2. Advantages and Disadvantages of Powder Injection Molding (MIM) Advantages

1) Advantages

• High material utilization rate (close to 100%): The "near-net-shape" feature enables the parts to closely resemble the final product, requiring only a small amount of subsequent processing, with a waste rate of less than 5%. This is particularly suitable for cost control of precious metals and rare alloys (such as titanium alloys, stainless steel).

• Adapted for mass production of complex parts: Once the mold development is completed, the injection molding - degreasing - sintering process can be standardized for mass production (with a daily output of up to tens of thousands of pieces); it can form complex structures (such as multiple steps, micro-holes, hollowing, internal cavities) in one go, without the need for multiple processes to be joined together.

• High dimensional accuracy and good consistency: The dimensional tolerance after sintering is usually within ±0.1% to ±0.5% (adjustable according to the part size), and the dimensional and performance consistency of the parts in mass production is better than that of mechanical processing (reducing human operational errors).

• Enable multiple material composite molding: It can mix different components of powders, or achieve "two-color/multi-color" composite during injection molding (such as the combination of hard and soft alloys), expanding the function of the parts (such as a wear-resistant head + a ductile matrix).

2)Disadvantages

• High mold cost and large initial investment: MIM molds need to be compatible with injection molding machines and must consider the sintering shrinkage rate (usually 3%-20%). The mold design and manufacturing process is long (1-3 months) and costly (ranging from tens of thousands to hundreds of thousands of yuan), making it unsuitable for small batch (<10,000 pieces) production.

• Material selection is limited: It is only applicable to powdered raw materials (such as stainless steel, iron-based alloys, ceramics). It is difficult to sinter densify high-hardness and high-toughness materials (such as certain high-speed steels), and there are a few pores in the sintered parts (the density is usually 95%-99% of the theoretical density), with mechanical properties slightly lower than forged parts / machined parts.

• Complex process flow and strict parameter control: It requires multiple steps such as "feeding preparation - injection - degreasing - sintering", and each step's parameters (such as injection temperature, degreasing speed, sintering atmosphere) will affect the quality of the parts (improper degreasing can cause cracking, and deviation in sintering temperature can lead to dimensional deviations). High production management requirements are also necessary.

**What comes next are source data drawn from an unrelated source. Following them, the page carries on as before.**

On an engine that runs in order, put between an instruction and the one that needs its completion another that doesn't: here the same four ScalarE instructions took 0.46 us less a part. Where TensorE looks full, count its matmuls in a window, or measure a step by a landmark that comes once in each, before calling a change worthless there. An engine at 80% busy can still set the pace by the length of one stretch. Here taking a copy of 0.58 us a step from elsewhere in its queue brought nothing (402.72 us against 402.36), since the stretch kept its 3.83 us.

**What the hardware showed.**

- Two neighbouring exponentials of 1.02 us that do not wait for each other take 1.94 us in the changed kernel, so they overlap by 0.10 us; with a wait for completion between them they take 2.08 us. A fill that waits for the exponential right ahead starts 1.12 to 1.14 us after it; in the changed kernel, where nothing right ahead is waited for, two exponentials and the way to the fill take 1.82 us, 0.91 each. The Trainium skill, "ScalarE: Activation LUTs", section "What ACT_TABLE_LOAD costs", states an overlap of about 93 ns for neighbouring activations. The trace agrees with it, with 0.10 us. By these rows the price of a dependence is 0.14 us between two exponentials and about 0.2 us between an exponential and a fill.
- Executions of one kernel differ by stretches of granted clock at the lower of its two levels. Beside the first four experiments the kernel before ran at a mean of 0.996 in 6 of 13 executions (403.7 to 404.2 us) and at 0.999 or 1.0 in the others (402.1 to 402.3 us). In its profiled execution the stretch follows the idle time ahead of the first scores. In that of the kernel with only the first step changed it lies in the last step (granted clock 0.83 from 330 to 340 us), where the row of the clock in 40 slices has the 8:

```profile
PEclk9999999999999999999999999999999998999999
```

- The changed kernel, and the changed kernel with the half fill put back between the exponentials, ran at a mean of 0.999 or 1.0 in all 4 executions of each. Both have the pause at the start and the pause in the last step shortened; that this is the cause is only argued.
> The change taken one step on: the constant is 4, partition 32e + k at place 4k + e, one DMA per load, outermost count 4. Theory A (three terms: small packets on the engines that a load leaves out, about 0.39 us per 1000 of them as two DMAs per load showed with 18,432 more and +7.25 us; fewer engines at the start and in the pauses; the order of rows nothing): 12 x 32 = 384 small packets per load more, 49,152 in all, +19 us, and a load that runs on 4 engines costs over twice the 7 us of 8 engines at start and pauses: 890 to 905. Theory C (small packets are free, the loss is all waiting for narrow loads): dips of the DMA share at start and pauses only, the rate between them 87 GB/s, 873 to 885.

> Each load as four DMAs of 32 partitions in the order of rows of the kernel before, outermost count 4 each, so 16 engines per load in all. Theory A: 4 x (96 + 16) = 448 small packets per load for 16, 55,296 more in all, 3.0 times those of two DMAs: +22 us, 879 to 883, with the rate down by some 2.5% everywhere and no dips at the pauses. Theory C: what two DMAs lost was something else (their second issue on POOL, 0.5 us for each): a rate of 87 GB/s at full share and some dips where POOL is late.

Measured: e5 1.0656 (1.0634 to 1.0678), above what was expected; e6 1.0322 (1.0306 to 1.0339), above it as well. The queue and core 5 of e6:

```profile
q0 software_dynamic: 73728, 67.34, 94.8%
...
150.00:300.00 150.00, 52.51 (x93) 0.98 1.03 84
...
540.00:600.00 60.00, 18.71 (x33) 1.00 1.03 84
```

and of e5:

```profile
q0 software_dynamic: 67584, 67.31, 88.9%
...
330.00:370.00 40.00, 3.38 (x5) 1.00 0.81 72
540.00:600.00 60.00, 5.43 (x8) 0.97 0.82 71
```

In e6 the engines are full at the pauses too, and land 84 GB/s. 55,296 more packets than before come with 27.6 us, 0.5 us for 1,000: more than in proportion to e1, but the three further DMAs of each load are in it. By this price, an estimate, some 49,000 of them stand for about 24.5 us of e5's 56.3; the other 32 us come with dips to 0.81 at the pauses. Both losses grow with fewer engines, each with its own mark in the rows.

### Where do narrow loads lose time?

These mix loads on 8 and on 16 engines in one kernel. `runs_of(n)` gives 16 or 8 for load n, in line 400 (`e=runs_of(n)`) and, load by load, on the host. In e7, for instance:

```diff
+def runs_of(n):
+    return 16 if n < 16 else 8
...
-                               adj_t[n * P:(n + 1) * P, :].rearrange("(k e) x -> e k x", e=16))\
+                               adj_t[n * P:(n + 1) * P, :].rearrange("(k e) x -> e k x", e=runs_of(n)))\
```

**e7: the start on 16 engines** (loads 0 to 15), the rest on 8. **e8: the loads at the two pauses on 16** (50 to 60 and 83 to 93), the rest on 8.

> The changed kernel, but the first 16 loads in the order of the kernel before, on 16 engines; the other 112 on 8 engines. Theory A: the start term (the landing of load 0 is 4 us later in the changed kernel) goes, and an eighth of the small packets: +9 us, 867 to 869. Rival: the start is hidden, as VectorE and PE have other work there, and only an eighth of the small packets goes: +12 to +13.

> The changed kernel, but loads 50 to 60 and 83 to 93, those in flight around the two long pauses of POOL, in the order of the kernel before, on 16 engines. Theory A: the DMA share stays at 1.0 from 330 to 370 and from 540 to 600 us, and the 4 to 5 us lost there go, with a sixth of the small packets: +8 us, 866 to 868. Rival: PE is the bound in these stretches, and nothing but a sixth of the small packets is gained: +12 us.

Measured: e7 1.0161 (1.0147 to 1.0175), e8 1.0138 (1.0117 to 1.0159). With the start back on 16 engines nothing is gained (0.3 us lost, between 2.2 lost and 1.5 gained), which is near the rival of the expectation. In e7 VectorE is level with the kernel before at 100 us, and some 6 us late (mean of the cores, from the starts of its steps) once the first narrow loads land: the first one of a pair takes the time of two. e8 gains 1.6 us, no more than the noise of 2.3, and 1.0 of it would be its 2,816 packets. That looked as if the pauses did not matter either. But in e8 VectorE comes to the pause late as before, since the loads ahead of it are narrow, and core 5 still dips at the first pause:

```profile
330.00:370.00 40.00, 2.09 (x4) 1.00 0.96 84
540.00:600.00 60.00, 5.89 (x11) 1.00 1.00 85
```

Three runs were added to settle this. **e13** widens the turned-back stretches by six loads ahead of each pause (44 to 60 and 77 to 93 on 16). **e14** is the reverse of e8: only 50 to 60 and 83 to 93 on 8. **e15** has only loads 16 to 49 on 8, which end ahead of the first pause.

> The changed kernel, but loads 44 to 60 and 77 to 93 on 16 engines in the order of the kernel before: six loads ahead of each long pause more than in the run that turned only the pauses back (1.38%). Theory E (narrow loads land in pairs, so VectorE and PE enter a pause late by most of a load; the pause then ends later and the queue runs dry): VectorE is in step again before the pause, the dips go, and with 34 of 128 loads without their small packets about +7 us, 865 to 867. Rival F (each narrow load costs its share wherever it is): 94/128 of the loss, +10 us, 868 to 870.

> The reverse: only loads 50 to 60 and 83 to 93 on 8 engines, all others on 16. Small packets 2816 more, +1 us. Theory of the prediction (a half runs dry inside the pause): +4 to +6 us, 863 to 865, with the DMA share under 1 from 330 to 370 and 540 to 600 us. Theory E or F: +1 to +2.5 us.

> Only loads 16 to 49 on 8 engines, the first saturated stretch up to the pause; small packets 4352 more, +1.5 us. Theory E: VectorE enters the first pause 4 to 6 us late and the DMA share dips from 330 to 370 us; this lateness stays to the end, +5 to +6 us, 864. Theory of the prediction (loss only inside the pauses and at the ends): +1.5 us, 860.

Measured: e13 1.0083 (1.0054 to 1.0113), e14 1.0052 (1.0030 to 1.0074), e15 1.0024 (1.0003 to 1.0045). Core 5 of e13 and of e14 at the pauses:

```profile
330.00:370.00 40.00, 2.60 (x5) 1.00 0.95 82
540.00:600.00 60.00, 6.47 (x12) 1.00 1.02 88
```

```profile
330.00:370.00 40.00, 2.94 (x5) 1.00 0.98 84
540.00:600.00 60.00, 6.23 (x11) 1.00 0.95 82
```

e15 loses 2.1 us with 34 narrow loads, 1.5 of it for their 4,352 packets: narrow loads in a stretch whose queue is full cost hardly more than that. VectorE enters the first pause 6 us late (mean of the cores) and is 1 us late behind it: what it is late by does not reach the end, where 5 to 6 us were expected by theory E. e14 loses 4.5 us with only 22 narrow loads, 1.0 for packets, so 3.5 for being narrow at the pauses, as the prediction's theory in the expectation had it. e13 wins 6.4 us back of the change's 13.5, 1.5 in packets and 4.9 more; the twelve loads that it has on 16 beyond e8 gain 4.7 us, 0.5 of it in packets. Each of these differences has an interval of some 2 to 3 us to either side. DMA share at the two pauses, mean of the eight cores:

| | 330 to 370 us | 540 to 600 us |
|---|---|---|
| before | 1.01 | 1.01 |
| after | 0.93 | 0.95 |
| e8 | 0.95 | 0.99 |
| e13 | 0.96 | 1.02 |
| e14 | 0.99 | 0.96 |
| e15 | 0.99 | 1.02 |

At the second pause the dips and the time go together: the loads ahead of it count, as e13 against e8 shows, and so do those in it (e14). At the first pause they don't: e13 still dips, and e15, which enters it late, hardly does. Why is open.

• Part size is limited: It is restricted by the tonnage of the injection molding machine and the size of the sintering furnace. MIM is suitable for small and medium-sized parts (usually weighing <500g and maximum size <200mm), and the sintering uniformity of large parts is difficult to guarantee.

III. Comparison Chart of Core Indicators between Mechanical Processing and MIM Technology

IV. Process Selection Suggestions

1. Prioritize scenarios for mechanical processing:

   o The parts are in small batches (<1000 pieces) or have customized requirements (such as samples, spare parts);

   o High precision (tolerance <±0.01mm) or surface quality (Ra <0.8μm) is required;

   o The materials are of high hardness and non-sinterable types (such as high-speed steel, hard alloy tools);

   o The part sizes are large (weight > 500g, size > 200mm).

2. Prioritize scenarios for powder injection molding (MIM):

   o The parts are for mass production (>10,000 pieces) and have complex structures (multiple steps, micropores, internal cavities);

   o The materials are precious metals or rare alloys (such as titanium alloys, stainless steel), and cost control is required;

   o The part sizes are small (weight < 500g), and high consistency is required (such as batch electronic components);

   o Composite materials or special functions (such as wear resistance + toughness combination) are needed.